Jack Mallers is building a Bitcoin bank, and he’s using Tether’s mining arm and balance sheet as the foundation. The Strike CEO announced a merger with Tether-controlled entities 21 and Electron Energy, creating a single platform that spans from energy procurement and mining to consumer credit and global payments. Mallers wants to funnel all operating income back into Bitcoin, arguing the next phase belongs to firms that generate massive cash flow while keeping their entire balance sheet in the asset.
Critics like analyst David Bennett see this as the old legacy finance playbook of M&A applied to a decentralized movement. He argues the vision of a Bitcoin bank looks suspiciously like the centralized institutions the network was meant to disrupt.
"The goal of the new entity is to funnel every dollar of operating income back into buying more Bitcoin."

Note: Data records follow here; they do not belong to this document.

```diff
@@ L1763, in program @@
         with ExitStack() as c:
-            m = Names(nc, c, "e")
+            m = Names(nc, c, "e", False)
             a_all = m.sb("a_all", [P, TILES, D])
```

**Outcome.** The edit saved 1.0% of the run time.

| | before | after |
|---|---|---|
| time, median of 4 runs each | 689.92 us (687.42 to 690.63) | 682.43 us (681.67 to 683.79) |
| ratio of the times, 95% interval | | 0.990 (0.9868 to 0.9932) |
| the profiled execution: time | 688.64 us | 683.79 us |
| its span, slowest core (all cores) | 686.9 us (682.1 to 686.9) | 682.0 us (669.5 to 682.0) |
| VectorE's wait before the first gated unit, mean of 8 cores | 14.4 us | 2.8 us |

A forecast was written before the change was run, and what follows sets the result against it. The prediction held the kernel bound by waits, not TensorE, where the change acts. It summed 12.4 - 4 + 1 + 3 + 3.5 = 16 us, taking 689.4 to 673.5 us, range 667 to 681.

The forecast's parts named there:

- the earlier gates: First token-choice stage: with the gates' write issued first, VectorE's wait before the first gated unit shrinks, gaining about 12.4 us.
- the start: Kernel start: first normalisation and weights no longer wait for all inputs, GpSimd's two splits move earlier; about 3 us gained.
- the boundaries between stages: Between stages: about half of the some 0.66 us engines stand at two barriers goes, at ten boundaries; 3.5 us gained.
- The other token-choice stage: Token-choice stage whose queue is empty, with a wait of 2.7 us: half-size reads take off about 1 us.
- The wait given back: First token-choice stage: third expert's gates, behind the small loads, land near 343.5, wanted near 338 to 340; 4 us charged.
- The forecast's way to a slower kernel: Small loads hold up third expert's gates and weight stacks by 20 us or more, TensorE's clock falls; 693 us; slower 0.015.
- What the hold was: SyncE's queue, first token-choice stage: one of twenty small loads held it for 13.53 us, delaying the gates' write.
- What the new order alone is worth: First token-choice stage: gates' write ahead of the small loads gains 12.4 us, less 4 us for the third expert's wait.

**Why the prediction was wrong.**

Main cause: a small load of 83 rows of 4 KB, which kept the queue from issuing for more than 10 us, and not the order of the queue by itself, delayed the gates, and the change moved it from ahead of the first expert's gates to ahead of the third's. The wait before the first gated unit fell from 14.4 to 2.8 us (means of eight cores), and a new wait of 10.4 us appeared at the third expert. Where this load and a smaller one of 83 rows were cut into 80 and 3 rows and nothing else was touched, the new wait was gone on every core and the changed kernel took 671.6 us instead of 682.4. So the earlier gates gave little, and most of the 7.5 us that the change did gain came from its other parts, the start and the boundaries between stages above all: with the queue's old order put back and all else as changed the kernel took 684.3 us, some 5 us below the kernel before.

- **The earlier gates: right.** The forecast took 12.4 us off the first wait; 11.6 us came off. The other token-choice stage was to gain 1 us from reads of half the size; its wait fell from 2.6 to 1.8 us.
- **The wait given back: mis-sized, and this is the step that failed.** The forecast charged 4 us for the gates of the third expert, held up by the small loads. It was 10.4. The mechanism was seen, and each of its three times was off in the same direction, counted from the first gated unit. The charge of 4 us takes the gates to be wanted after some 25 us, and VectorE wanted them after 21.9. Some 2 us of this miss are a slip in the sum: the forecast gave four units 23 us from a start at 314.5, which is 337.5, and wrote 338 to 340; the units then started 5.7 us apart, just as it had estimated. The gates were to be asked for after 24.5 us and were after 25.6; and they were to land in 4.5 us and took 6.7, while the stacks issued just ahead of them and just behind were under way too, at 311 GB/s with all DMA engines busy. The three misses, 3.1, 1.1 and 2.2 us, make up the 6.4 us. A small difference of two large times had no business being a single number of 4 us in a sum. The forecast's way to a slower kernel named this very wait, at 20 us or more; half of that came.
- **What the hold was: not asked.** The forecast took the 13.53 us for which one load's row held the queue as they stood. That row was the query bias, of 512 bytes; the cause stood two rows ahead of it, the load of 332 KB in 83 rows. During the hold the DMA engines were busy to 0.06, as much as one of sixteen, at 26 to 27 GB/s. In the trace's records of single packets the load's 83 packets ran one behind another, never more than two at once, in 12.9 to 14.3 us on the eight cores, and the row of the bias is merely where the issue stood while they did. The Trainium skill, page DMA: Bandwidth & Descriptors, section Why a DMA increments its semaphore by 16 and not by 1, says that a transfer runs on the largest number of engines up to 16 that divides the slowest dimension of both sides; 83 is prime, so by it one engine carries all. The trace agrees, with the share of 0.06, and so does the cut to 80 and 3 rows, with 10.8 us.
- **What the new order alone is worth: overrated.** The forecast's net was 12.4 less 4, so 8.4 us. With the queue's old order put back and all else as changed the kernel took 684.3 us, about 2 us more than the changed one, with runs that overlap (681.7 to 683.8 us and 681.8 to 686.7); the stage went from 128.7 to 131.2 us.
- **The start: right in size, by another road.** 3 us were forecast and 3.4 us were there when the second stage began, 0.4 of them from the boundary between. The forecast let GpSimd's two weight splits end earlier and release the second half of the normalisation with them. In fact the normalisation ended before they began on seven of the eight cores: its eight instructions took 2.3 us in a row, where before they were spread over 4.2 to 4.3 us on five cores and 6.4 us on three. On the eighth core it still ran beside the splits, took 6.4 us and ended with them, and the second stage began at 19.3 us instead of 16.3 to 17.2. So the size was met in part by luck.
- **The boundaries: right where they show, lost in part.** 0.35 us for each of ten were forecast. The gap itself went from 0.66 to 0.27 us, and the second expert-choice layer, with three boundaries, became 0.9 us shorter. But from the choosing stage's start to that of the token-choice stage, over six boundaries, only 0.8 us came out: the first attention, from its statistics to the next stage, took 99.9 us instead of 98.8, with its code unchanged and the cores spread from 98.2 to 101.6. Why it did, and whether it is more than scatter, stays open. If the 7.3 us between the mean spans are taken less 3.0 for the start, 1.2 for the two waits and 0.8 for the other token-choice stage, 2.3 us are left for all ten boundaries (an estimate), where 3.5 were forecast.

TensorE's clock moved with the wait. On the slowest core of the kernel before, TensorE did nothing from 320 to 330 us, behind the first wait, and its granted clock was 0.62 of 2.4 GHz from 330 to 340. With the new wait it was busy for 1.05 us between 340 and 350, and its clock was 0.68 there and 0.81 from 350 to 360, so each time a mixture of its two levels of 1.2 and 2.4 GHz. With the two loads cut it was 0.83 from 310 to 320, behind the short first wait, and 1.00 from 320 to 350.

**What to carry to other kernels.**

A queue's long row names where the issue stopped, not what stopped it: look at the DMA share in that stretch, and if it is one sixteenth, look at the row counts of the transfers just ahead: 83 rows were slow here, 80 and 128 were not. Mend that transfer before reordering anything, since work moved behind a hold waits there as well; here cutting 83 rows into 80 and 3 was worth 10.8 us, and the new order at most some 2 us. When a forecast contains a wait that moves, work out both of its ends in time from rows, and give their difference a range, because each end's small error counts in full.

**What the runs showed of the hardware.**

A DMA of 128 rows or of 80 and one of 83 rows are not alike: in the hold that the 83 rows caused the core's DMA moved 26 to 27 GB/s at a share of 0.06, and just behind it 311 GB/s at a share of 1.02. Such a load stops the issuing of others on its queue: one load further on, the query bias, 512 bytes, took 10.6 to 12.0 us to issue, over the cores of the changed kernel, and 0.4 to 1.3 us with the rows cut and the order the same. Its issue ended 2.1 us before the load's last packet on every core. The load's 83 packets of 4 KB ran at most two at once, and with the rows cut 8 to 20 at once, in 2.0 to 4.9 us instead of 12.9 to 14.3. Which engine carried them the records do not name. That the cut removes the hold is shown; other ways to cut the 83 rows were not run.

- David Bennett, Bitcoin And | Bitcoin & Economic News
Mallers is betting that removing risk will unlock Bitcoin's utility. Tether is backing a new $2.1 billion credit facility for volatility-proof loans, guaranteeing Strike will not liquidate user collateral during flash crashes. Simultaneously, Tether is folding its Electron mining business - controlling 50 exahash or roughly 5% of global network power - into the merger.

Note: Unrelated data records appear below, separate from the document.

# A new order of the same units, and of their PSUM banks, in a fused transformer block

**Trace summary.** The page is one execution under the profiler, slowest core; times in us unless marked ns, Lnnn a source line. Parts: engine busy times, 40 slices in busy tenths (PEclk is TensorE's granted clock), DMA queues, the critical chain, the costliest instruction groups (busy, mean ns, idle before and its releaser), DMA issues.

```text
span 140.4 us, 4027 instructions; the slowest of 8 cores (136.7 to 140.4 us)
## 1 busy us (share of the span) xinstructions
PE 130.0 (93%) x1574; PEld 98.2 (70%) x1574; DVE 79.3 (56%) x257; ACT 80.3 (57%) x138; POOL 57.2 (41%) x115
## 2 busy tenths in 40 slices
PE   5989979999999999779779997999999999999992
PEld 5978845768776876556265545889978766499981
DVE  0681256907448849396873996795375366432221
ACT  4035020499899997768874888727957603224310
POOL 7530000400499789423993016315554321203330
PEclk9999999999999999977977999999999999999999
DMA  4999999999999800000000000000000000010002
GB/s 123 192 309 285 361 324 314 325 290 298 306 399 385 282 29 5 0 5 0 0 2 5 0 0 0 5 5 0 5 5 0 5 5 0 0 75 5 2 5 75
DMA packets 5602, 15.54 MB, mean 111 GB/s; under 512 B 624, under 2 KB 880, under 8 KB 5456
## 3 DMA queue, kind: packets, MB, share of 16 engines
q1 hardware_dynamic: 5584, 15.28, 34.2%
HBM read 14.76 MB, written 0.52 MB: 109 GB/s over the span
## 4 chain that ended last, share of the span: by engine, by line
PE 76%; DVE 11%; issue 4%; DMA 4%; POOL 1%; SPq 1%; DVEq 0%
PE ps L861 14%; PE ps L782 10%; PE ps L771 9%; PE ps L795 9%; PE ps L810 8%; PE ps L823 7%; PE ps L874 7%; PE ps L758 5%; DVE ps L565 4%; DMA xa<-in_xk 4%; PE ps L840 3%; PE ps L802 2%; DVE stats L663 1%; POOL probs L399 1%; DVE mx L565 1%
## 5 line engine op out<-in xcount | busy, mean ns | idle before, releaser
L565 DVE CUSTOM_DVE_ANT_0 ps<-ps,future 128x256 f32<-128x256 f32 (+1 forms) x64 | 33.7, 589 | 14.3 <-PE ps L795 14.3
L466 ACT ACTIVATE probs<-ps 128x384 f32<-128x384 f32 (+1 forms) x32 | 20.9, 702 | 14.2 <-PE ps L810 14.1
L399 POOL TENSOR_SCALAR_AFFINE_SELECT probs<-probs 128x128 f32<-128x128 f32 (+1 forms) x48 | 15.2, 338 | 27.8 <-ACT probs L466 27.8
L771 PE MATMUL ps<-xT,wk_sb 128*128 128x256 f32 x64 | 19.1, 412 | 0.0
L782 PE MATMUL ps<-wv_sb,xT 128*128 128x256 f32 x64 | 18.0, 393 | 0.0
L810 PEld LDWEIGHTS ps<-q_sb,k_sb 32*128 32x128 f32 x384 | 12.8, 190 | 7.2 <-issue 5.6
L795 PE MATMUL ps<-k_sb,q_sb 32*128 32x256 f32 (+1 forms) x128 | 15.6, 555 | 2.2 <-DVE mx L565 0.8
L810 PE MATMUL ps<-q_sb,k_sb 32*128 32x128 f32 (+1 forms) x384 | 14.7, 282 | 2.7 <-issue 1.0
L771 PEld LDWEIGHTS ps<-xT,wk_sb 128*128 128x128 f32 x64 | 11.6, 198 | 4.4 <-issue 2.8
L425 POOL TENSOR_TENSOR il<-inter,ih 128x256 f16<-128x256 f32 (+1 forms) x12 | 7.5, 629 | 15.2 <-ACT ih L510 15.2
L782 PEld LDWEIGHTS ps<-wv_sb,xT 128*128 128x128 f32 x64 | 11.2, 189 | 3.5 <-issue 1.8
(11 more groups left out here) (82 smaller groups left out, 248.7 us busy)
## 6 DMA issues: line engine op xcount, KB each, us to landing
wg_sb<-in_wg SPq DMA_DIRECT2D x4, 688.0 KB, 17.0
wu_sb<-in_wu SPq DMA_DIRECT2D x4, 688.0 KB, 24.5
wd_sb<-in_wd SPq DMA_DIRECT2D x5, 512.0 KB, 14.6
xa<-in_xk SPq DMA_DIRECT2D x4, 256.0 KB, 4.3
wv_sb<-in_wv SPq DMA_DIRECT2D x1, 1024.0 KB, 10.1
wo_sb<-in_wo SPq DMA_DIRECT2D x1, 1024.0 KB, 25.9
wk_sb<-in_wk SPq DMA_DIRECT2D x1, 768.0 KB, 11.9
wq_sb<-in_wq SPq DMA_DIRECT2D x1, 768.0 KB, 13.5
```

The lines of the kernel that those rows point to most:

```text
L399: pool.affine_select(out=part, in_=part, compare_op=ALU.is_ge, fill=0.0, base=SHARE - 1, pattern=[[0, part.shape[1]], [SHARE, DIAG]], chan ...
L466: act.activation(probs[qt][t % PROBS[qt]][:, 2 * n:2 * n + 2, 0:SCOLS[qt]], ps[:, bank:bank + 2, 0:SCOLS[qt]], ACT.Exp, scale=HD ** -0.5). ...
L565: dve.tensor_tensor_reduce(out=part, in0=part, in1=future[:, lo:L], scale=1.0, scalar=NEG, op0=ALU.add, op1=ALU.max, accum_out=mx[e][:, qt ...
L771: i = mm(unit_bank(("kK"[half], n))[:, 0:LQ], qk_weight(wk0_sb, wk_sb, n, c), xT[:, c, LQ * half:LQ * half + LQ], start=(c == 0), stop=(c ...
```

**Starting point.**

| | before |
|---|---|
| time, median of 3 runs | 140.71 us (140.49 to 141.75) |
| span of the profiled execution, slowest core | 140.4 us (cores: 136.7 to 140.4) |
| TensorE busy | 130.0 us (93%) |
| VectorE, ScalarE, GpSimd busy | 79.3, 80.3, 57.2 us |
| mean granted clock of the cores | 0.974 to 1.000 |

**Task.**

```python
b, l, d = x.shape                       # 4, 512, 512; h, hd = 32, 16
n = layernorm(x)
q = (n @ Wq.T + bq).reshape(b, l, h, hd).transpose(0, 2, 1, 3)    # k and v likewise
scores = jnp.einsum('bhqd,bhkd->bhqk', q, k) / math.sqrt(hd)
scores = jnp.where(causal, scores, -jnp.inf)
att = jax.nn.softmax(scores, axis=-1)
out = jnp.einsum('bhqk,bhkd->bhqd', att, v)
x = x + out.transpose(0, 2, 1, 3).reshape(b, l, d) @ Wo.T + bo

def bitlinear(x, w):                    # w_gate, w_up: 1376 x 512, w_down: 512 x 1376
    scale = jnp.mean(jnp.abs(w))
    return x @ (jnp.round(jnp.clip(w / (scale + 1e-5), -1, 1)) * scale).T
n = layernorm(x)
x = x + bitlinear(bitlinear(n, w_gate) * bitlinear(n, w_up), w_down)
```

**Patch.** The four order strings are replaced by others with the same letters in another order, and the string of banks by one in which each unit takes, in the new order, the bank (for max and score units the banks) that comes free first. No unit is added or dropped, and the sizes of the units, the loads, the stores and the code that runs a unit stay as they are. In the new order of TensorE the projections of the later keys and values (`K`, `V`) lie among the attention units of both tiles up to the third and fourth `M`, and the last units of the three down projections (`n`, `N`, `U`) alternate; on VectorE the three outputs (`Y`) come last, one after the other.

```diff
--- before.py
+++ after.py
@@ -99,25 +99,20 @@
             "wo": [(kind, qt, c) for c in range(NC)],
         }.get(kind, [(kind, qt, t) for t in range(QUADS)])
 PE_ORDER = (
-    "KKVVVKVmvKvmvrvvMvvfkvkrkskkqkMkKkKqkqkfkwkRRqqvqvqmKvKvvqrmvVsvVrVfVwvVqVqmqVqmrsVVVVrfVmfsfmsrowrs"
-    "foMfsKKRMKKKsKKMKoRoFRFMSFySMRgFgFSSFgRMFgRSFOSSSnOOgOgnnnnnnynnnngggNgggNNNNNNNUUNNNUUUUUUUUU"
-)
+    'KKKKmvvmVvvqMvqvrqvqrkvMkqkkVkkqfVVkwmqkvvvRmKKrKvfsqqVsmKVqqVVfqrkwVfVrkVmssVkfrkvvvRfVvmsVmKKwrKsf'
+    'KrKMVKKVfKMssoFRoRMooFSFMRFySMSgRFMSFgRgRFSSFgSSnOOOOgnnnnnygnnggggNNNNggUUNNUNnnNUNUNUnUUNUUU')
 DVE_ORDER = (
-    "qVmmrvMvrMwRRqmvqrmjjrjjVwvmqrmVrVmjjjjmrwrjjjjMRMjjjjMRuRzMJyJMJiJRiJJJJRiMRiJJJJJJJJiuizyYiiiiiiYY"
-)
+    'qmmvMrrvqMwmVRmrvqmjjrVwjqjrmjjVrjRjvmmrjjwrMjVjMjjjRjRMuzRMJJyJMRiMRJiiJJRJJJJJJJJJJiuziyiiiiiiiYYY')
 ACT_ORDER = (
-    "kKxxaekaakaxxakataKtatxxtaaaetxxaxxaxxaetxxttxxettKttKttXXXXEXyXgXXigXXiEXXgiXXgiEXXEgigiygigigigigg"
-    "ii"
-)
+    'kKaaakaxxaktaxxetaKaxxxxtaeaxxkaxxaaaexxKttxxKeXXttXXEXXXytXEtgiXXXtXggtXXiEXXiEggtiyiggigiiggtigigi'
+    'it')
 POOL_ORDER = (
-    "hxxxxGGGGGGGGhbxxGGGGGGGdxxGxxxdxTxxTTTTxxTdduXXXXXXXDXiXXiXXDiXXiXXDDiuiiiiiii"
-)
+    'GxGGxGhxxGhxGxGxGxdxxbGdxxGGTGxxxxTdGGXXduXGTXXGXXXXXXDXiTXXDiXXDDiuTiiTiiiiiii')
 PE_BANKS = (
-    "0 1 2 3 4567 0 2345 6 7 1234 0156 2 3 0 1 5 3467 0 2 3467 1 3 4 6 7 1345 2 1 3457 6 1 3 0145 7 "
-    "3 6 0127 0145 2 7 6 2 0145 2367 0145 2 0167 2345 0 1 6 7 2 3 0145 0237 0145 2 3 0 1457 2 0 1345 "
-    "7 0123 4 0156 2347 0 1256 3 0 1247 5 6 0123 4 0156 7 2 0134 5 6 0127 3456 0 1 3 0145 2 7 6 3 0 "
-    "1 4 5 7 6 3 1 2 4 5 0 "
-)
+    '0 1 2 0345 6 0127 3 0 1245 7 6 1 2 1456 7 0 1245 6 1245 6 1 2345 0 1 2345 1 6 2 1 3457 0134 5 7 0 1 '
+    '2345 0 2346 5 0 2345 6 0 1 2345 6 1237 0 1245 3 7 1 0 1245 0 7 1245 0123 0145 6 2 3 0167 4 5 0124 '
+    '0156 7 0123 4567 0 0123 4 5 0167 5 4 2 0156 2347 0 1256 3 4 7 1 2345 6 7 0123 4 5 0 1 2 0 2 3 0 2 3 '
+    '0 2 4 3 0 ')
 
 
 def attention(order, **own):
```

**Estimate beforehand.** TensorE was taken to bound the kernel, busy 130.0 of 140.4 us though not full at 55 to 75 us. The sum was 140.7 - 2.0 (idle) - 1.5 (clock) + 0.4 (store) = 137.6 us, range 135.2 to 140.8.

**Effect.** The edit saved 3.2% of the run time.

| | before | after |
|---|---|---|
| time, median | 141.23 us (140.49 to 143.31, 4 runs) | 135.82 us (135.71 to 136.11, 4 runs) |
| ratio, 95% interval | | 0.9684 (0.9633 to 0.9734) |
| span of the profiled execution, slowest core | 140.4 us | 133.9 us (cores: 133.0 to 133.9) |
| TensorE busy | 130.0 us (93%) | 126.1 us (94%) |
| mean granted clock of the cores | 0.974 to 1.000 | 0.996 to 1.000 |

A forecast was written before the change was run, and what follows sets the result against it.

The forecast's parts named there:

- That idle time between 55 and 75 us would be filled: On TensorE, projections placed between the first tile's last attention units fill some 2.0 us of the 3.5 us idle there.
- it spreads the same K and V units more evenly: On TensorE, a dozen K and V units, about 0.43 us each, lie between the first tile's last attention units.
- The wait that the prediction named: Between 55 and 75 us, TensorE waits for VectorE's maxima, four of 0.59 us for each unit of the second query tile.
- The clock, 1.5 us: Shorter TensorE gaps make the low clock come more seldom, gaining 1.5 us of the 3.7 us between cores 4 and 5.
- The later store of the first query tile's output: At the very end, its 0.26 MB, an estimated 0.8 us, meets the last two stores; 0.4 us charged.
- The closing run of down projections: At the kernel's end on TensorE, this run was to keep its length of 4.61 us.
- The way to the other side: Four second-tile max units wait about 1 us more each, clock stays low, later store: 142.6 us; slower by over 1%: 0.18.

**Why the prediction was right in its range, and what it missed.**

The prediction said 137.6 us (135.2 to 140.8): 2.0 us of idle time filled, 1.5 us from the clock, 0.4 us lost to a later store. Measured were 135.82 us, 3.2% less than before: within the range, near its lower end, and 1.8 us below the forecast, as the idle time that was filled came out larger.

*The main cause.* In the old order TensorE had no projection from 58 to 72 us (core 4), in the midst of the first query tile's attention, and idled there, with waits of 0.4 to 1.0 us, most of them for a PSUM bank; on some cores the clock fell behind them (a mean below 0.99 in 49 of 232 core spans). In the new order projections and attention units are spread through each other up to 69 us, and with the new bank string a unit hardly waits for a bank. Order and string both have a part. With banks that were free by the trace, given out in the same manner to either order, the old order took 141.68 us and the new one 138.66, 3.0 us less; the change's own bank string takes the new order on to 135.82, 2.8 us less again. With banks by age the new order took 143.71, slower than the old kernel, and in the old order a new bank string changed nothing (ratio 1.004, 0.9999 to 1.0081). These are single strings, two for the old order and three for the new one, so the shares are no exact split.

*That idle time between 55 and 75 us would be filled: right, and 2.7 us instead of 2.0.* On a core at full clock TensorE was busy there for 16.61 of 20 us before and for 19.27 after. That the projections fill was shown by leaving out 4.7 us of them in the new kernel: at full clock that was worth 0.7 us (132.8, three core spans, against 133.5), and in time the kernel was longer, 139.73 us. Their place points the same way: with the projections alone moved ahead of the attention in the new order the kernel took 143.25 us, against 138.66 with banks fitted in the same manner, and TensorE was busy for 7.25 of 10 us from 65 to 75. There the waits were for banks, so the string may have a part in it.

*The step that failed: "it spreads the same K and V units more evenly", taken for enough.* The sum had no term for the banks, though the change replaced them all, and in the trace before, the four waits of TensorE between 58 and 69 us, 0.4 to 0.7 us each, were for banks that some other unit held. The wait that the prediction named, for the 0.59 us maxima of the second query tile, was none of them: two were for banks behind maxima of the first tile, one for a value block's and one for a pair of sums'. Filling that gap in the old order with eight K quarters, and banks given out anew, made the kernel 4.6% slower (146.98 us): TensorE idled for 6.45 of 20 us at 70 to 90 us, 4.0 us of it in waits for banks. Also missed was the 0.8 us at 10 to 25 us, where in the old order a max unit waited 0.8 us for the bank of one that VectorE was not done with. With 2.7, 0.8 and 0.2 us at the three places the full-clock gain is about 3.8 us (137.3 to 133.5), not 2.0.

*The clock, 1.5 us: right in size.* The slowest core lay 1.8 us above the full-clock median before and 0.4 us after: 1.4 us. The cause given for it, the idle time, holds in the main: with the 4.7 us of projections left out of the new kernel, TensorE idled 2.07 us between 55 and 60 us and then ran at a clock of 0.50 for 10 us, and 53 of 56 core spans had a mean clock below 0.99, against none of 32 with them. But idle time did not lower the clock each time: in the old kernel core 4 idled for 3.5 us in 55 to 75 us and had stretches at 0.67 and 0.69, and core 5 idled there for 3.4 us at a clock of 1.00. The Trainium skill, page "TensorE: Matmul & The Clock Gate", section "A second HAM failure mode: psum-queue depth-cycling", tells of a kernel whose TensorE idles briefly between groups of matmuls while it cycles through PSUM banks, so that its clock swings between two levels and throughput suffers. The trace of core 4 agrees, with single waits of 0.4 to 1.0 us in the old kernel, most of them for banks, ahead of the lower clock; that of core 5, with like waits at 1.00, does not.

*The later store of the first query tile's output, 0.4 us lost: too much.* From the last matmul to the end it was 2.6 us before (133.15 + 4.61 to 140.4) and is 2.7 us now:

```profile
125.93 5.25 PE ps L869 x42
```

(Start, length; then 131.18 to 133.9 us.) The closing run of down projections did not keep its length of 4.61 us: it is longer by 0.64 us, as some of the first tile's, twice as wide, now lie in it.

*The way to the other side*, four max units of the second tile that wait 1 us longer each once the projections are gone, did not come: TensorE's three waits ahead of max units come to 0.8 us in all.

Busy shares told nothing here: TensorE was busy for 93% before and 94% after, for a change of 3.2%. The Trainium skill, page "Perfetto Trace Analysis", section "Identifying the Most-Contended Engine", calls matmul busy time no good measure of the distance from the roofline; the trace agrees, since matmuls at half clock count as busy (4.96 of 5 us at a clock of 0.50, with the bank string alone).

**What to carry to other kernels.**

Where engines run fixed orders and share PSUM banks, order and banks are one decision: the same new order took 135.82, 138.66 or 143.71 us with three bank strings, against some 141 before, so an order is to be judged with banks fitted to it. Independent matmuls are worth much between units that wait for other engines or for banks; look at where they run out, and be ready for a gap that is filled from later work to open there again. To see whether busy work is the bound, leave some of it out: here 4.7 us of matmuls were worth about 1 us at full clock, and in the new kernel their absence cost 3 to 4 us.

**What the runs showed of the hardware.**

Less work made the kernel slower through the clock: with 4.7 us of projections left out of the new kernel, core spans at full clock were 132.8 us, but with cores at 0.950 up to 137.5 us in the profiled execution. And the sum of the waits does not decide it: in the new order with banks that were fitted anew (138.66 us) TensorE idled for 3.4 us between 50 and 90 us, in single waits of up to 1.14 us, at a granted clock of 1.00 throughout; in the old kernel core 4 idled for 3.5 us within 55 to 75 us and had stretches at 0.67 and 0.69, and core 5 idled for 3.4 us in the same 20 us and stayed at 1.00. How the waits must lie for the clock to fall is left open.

Tether CEO Paolo Ardoino frames this consolidation as part of a broader civilizational backup plan. He argues systemic instability marks the beginning of a societal dimming and is building a serverless 'Resilience Stack' - open-source protocols for communication and AI designed to function without central servers. With 573 million users across Tether products and 34 million new wallets added per quarter, Ardoino sees a foundation for an agentic economy where AI models transact peer-to-peer.

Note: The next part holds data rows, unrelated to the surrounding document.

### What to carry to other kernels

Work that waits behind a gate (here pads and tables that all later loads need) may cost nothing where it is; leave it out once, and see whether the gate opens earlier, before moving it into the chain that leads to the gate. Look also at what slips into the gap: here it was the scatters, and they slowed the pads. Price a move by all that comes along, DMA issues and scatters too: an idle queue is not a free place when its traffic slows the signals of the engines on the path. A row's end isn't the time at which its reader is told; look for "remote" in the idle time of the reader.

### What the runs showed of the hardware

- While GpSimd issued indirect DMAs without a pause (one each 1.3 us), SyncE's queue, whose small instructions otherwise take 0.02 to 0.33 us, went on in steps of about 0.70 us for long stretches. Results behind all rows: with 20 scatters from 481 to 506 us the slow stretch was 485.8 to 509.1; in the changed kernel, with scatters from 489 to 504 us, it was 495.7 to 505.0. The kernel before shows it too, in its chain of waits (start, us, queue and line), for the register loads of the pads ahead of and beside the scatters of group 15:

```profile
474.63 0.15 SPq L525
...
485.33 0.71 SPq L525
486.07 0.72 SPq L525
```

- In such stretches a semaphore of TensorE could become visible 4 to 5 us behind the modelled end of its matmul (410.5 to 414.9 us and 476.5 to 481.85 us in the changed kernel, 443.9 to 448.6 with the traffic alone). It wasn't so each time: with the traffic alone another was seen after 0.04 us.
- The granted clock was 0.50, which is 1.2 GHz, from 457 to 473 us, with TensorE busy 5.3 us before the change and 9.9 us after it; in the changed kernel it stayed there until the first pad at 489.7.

"The gap between the connected and the excluded will widen 100x as AI becomes the primary driver of economic value."
- Paolo Ardoino, Bitcoin 2026
While Mallers and Ardoino build integrated fortresses, Lightspark CEO David Marcus is building bridges. His firm, now a principal Visa member, links Bitcoin-based dollar accounts to 175 million Visa merchants worldwide. Marcus argues platforms can turn cross-border payout costs into revenue by capturing interchange fees and FX spreads, with new 'agent delegation' features allowing AI models to execute payments within policy limits.
The moves reveal a Bitcoin industry consolidating power and preparing for a future where AI agents, not humans, are the primary economic actors. The question is whether this new infrastructure reinforces decentralization or simply rebuilds the old centralized towers on a Bitcoin base layer.